> TASK BRIEF
Below are the records. State how many of their lines hold the word "split", and add nothing else.

> PROVIDED DATA

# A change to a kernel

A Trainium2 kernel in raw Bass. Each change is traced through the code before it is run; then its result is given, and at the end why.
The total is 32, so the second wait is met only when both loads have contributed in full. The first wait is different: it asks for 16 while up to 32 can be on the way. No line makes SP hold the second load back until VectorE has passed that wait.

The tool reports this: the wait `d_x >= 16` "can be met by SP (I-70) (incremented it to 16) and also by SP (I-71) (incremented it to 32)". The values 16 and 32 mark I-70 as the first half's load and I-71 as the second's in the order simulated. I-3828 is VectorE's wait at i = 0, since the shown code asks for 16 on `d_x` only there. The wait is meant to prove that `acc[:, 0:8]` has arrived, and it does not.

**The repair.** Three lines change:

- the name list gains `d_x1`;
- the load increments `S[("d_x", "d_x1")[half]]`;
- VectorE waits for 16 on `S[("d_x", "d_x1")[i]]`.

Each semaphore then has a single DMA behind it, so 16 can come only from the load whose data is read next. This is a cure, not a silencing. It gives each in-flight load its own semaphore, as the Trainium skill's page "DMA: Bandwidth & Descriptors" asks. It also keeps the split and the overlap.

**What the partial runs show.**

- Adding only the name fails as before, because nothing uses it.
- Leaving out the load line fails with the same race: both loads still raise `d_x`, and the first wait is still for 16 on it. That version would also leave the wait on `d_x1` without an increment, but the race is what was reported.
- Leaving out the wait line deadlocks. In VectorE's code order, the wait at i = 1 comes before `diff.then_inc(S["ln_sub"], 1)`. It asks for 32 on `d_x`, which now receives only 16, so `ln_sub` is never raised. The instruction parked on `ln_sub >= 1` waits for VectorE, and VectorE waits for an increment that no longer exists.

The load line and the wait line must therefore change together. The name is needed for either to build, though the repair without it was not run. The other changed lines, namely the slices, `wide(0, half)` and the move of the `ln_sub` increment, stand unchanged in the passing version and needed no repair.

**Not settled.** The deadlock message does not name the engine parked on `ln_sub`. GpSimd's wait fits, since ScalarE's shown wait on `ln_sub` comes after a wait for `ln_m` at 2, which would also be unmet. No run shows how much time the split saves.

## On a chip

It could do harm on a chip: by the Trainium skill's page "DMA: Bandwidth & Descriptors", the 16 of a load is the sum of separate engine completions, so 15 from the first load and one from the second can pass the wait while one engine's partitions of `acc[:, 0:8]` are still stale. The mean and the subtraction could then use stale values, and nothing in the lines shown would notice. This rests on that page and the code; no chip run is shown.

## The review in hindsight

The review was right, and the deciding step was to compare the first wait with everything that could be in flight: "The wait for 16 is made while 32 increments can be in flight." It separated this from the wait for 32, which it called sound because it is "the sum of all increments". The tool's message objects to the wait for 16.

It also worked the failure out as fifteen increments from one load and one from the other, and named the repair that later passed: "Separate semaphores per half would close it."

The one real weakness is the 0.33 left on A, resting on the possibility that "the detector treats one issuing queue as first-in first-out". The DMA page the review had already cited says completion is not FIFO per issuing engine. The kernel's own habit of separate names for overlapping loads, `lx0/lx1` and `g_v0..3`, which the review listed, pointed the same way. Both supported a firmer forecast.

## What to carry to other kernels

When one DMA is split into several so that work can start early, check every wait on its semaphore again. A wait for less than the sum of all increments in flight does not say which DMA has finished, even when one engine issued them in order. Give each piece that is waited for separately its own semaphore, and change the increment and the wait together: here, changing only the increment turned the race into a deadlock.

> FINAL ANSWER
3